The waning days of summer can be glorious, filled with beautiful sunlight and warmth -- or can be oppressive, delivering spirit-dampening heat and rain (depending on the year and on where you live). For students, those final summer days can mean loss: the pending loss of liberty before the start of school. But those days can also mean the upcoming annual opportunity to “begin again,” to clean the slate and start the year fresh—or at least fresher than the previous spring.
As adults, we can remember what it was like to feel the start of school creeping closer and closer in time. Maybe we were ready for the summer to end, or maybe we weren’t. Maybe we were excited about the new school year to start, or maybe we weren’t. But by the time we were done with schooling, the annual cycle of summer (liberty) and fall (start of school) has been imprinted on our psyches.
Even with school days behind us, for most adults the end of summer can be bittersweet. Typically, we no longer have whole summers of enjoyable liberty. The end of summer means loss of a different kind than when we were younger: loss of the opportunity to “begin again.” The end of summer for us is a reminder that life is no longer full of annual fresh starts; gone are the built-in opportunities to begin again each year.
Perhaps New Years’ resolutions are an attempt to create annual opportunities to begin again. Except they don't usually work out that way—usually resolutions are a list of “shoulds” and “shouldn’ts” that we rarely live up to.
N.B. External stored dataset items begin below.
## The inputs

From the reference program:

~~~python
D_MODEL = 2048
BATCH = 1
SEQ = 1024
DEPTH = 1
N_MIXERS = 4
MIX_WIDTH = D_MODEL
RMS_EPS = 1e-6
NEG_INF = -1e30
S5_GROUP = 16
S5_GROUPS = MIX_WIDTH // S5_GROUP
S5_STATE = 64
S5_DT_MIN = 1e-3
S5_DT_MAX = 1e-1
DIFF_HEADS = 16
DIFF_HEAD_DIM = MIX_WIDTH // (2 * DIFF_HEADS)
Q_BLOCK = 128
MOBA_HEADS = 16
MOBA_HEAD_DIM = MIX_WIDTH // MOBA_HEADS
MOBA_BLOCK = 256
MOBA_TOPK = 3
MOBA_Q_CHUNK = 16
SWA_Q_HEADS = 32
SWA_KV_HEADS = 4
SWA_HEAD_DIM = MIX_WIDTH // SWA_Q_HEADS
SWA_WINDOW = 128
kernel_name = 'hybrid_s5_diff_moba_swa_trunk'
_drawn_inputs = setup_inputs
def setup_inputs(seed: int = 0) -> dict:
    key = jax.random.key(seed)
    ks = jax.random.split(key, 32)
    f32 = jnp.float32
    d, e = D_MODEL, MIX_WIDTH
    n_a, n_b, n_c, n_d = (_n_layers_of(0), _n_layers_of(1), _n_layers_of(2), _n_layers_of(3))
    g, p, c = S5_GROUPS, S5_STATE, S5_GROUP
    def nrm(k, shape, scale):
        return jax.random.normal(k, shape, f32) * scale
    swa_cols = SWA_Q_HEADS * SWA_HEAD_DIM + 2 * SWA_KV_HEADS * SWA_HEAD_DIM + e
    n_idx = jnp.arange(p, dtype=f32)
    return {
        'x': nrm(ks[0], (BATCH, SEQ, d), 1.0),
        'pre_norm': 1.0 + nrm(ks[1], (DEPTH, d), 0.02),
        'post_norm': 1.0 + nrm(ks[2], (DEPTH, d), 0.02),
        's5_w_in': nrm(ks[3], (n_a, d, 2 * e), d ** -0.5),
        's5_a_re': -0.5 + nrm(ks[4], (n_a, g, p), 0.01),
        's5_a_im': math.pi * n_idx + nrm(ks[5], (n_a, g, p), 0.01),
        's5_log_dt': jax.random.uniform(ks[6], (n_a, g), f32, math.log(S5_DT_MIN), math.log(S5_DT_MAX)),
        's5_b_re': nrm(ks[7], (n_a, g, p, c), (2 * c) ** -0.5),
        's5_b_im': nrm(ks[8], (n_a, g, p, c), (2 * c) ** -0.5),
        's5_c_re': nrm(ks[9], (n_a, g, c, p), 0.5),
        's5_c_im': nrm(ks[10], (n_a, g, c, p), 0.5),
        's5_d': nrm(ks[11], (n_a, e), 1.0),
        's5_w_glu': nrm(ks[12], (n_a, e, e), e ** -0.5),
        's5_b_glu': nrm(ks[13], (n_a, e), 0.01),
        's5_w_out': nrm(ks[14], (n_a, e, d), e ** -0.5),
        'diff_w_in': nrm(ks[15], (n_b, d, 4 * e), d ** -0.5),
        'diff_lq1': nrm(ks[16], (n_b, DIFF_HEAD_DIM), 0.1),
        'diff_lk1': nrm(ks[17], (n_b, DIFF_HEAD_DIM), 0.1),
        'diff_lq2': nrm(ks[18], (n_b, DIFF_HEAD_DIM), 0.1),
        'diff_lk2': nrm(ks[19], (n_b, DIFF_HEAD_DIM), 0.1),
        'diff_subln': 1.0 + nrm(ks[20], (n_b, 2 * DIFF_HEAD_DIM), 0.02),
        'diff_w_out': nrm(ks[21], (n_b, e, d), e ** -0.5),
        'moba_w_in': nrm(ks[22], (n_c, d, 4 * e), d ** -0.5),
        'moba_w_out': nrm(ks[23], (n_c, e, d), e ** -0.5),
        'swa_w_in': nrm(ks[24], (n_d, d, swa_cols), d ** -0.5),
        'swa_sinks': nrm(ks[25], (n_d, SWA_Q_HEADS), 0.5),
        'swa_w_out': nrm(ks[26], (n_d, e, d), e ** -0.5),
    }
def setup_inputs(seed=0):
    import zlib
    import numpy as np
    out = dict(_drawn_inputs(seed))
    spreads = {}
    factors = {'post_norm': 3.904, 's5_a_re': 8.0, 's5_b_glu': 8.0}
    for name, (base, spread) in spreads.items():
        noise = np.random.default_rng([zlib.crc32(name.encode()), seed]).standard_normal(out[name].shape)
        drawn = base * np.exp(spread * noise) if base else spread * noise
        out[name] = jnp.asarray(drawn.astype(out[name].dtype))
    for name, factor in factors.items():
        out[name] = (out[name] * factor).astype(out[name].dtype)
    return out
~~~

Nevertheless, we can pause for a moment, and intentionally use the end of the summer as a time that we take stock of ourselves and figure out ways that we want to begin again:
- what kind of experiences do we want to have this year?
- what we want to learn this year? (Academic learning or knowledge about particular content? learning about people? learning a new skill? learning to improve an existing skill?)
- how do we want to challenge ourselves this year?
Once we have an idea of the ways we want to begin again, we need to figure out first how make the list realistic, and then how we can increase the likelihood of making those things happen. Unlike students, our “school year” is not set up for us—we must set it up ourselves.